Revenge of the Middle-Aged Woman Read online

Page 4


  ‘Everybody’s grumbling about it. There’s a protest meeting being organized.’

  This information excited Mr Sears so much that he took his first mouthful and I relaxed.

  Ours was a carefully developed friendship, which had taken years to mature. Before he had become housebound, Mr Sears had spent his days riding the buses. They were his passion and he had mastered the network of interconnecting routes, a king of the city. What he did not know about timetables, tickets and bus territory nobody knew. So, in a small way, I had made buses my business too. I told him about breakdowns, the latest adverts I had seen pasted on to their sides, and sometimes swung by the depot in Stockwell to give him an update.

  Mr Sears’ other great passion was Parsley, who treated number nine as her second home. If the subject of buses ran out, we talked about her and Ginger, the cat Mr Sears had once had.

  I checked up on the rota to see which of his Homecare nurses would put him to bed. ‘Marilyn’s coming this evening, Mr Sears. She’s the one you like.’ I heard that falsely cheerful note creep into my voice. It made me wince.

  Mr Sears shot me a look.

  ‘I hope you enjoy your lunch,’ I said.

  ‘Chicken gives me a headache,’ he said, to punish me.

  Immediately after we had eaten, Sam left Lakey Street, and I insisted that Nathan and I took our coffee out into the garden. ‘See?’ I said, flinging open the french windows. ‘Perfect’

  The first growth of the Buff Beauty was struggling for space through the bullying Solanum jasminoides. The Marie Boisselot clematis had already put out a few leaf buds and the Rambling Rector rose was readying itself to dust, later, in the spring, its tiny creamy buds – like Poppy’s baby fist along the fence. In fact, all the plants were poised to shake out their plumage for their annual show. Lavendula ‘Nana alba’, Artemisia nutans ‘Silver Queen’ – my lovely, tender children. I almost forgot the olive tree in the stone pot. That, too, had a silvery gleam in the thin light.

  During the winter, moss had edged over the stones and colonized the bench. They required dousing and scrubbing with disinfectant and I fetched a bucket. Nathan scuffed the patio with his shoe, revealing grubby streaks of the stone underneath.

  ‘You’ve been very quiet, Nathan.’ I scrubbed at the bench and wiped it over with a cloth. He watched me.

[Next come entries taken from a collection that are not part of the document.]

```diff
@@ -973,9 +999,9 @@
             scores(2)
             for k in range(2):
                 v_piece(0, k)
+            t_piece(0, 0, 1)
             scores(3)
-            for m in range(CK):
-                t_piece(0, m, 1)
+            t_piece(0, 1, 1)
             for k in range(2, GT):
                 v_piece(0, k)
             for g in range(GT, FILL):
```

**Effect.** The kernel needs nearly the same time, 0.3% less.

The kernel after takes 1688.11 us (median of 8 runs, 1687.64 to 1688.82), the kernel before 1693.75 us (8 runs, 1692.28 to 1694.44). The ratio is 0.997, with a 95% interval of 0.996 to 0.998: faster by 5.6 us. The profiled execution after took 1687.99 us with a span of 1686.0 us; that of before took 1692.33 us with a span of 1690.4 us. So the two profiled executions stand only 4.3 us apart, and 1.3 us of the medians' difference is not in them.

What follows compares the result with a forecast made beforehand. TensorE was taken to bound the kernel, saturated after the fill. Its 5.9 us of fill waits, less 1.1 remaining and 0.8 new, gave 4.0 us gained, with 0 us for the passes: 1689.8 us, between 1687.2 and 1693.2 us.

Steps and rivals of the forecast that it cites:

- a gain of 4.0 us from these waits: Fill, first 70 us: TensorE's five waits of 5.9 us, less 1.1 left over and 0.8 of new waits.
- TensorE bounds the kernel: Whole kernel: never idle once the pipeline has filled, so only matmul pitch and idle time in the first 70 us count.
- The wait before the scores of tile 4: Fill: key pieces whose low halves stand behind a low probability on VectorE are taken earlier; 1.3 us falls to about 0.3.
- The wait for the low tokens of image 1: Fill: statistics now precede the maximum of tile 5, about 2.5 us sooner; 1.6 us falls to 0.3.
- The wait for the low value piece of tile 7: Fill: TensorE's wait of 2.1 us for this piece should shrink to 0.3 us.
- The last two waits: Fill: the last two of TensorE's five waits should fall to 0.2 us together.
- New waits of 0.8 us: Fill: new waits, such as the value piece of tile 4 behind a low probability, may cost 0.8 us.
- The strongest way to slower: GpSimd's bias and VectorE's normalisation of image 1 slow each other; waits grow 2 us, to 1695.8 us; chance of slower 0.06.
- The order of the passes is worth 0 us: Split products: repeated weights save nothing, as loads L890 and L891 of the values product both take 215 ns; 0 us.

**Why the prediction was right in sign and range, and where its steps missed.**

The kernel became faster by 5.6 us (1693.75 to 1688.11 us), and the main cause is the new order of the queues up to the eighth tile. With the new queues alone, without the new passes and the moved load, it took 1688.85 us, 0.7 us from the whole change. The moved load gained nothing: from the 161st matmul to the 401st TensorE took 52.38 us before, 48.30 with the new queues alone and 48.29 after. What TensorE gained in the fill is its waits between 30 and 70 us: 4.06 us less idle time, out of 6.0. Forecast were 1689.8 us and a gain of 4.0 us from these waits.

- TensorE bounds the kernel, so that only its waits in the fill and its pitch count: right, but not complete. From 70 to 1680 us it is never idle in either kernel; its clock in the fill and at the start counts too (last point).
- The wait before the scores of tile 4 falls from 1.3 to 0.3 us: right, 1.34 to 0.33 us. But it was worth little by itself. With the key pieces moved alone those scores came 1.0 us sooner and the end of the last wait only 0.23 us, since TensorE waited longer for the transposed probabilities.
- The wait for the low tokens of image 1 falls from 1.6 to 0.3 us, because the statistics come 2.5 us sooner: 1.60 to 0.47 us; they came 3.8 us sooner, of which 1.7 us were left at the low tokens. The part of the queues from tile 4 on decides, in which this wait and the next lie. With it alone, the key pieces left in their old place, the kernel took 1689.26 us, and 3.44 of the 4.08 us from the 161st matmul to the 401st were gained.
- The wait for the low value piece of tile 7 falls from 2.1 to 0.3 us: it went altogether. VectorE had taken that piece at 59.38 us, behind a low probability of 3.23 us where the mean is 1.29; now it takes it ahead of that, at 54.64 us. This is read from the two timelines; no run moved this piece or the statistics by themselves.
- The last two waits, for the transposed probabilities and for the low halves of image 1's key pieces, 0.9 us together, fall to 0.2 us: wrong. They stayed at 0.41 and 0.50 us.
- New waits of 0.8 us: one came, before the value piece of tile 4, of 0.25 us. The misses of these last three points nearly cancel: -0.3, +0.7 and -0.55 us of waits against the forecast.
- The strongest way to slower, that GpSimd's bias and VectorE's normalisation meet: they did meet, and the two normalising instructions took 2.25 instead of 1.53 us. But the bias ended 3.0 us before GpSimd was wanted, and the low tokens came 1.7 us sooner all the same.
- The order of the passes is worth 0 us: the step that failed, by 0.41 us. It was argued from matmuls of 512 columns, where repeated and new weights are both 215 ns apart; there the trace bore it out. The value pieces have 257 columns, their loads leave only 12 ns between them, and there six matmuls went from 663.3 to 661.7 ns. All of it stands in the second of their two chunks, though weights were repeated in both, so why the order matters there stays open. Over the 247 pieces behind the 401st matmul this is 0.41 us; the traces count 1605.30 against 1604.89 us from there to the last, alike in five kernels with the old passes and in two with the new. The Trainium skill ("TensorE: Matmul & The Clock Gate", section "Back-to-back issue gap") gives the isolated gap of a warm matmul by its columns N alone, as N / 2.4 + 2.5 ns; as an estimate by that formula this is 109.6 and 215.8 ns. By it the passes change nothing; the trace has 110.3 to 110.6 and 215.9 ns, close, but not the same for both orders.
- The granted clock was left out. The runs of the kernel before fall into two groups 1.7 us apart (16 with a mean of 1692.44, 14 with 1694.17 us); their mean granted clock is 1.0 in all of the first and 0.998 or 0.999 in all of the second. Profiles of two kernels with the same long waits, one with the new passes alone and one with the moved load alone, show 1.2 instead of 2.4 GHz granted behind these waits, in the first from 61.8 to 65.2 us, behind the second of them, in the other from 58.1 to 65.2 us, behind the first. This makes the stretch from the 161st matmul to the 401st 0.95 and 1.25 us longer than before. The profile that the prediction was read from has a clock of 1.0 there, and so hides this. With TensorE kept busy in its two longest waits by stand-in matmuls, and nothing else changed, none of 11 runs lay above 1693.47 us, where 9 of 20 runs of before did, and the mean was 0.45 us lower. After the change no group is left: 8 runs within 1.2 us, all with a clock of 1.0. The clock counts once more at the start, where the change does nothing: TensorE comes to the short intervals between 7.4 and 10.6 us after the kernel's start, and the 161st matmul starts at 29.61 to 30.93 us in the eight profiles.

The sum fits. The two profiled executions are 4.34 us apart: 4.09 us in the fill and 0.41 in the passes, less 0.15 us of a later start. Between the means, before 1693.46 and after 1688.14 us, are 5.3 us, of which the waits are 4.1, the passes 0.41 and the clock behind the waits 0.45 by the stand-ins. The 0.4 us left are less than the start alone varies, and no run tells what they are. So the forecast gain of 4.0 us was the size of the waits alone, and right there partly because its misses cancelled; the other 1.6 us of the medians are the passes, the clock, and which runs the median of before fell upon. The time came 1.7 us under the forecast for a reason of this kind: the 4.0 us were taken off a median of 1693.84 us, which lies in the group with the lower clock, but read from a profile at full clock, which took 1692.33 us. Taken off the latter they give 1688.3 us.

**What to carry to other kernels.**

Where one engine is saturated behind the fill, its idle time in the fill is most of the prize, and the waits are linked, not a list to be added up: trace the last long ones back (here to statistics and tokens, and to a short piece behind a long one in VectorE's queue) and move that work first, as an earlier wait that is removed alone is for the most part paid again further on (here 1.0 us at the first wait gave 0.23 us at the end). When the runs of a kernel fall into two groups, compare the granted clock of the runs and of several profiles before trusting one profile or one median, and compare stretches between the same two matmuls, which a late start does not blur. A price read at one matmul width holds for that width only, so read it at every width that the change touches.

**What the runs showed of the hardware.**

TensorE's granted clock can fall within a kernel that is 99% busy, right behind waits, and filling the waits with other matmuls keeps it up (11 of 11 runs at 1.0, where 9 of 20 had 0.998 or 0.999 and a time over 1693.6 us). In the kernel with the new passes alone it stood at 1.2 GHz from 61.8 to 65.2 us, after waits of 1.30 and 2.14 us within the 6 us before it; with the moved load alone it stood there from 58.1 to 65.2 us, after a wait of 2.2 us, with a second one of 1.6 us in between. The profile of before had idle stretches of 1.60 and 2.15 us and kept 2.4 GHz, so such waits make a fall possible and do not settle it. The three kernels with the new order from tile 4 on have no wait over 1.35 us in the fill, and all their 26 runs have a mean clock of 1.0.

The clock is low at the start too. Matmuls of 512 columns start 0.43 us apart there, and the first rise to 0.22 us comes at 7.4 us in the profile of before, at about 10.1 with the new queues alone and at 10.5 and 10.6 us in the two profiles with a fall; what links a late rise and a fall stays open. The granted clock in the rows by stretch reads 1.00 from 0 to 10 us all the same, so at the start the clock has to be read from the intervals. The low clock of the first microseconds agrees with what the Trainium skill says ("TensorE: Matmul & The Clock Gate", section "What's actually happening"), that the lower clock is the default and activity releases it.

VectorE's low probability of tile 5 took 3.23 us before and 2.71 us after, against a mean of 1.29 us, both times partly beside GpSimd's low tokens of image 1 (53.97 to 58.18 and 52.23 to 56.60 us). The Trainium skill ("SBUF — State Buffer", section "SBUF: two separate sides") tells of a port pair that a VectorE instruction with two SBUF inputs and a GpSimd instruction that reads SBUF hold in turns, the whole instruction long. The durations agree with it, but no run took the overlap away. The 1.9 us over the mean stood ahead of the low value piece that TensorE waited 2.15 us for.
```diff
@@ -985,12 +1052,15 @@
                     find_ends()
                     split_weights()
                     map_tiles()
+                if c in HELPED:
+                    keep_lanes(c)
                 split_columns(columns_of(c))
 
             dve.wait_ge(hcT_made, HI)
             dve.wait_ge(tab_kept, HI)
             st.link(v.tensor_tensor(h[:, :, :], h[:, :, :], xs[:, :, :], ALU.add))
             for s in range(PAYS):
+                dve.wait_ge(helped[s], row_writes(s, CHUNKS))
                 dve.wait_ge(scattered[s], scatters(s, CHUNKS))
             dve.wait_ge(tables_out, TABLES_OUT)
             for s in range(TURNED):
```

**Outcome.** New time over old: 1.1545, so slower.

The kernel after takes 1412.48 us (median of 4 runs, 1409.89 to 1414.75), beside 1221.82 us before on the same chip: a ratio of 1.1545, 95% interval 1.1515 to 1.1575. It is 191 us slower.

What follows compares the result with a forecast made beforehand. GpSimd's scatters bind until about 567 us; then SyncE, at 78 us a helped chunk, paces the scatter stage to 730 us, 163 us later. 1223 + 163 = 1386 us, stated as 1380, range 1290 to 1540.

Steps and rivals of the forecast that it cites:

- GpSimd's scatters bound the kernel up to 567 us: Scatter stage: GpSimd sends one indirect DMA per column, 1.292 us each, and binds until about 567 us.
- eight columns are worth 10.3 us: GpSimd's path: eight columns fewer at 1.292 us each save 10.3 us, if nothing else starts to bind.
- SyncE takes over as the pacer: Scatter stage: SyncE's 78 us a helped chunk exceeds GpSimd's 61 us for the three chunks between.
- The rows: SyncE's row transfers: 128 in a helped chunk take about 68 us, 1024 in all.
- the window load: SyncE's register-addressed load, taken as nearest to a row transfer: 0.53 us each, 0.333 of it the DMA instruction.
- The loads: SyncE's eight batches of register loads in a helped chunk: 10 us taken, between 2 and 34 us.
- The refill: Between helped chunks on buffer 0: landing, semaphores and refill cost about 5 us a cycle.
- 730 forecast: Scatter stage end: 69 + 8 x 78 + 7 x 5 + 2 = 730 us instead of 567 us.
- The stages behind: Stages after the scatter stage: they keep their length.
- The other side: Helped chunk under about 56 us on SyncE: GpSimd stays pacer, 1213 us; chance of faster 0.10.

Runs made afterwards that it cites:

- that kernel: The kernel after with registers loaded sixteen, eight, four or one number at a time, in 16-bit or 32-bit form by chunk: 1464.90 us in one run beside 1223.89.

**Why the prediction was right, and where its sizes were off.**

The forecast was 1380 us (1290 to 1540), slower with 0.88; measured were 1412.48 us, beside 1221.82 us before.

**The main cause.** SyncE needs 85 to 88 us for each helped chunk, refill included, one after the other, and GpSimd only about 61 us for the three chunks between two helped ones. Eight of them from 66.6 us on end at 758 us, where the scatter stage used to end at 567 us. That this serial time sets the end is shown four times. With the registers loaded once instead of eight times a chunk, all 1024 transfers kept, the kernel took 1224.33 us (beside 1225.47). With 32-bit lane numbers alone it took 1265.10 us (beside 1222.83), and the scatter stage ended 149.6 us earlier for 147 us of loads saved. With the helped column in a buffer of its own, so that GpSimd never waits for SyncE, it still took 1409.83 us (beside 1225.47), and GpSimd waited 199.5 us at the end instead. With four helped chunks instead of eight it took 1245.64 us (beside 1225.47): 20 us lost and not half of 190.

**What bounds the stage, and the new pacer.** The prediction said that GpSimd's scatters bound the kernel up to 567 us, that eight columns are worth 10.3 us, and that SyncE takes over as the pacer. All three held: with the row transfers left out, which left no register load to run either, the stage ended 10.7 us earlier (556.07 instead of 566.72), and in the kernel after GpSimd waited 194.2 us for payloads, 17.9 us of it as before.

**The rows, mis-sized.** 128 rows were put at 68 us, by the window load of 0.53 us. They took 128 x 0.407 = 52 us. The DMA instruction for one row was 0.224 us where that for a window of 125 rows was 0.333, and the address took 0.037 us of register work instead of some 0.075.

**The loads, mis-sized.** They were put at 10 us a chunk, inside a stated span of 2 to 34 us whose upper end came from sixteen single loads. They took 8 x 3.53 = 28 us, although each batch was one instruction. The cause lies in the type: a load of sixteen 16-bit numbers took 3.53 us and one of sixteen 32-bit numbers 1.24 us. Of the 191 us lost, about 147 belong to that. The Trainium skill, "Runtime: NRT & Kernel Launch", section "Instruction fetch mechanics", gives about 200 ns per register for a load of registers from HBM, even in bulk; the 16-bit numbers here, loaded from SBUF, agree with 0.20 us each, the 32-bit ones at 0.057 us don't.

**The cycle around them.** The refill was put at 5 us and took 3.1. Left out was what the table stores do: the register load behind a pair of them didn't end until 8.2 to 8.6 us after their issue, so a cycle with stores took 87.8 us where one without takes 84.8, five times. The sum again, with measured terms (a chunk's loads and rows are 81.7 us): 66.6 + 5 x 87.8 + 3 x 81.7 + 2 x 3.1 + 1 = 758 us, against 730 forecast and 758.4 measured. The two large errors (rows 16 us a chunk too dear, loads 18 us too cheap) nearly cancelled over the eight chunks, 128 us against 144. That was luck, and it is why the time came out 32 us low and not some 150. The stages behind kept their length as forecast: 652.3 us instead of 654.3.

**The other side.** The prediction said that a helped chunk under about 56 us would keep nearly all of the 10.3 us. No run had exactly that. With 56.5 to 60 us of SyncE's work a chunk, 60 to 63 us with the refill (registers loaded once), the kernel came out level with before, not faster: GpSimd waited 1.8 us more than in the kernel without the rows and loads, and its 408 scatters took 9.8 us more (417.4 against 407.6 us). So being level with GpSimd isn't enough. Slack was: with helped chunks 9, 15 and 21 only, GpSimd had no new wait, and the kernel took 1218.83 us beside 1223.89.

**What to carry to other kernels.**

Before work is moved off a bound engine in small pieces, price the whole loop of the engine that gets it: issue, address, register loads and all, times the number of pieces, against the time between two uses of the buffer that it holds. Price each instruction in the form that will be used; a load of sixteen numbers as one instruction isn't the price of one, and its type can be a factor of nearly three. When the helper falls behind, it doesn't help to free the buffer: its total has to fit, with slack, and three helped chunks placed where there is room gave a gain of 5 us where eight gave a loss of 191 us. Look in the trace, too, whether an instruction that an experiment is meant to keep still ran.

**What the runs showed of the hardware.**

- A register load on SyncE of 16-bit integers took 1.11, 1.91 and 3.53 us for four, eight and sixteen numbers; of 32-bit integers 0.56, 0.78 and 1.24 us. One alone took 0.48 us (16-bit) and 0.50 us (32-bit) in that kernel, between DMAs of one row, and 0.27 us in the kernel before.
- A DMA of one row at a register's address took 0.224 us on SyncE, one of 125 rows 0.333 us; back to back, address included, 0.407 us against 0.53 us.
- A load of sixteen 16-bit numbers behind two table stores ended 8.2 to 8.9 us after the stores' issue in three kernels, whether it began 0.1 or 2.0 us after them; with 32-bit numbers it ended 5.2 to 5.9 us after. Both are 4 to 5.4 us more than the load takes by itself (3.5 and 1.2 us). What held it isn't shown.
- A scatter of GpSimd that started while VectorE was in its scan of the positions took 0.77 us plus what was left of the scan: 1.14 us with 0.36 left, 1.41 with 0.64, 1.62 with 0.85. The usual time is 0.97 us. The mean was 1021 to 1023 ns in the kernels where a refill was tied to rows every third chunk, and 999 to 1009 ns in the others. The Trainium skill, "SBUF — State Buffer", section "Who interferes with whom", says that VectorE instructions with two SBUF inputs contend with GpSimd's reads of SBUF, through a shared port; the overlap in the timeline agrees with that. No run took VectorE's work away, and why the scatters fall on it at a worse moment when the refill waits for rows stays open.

  ‘It’s far too cold.’ He sat down but did not look at me and I wondered if he was angry with me.

  I tried again. ‘I think I saved the clematis.’

  ‘I don’t know why you’re obsessed with white. Can’t we ever have a bit of colour to liven things up?’

  It had crossed my mind more than once that Nathan was jealous of the garden. ‘I don’t know. I love white – but maybe as a change I could go for red.’

  Now Nathan said something that struck me as strange. ‘I don’t think I’ve ever understood you, Rosie.’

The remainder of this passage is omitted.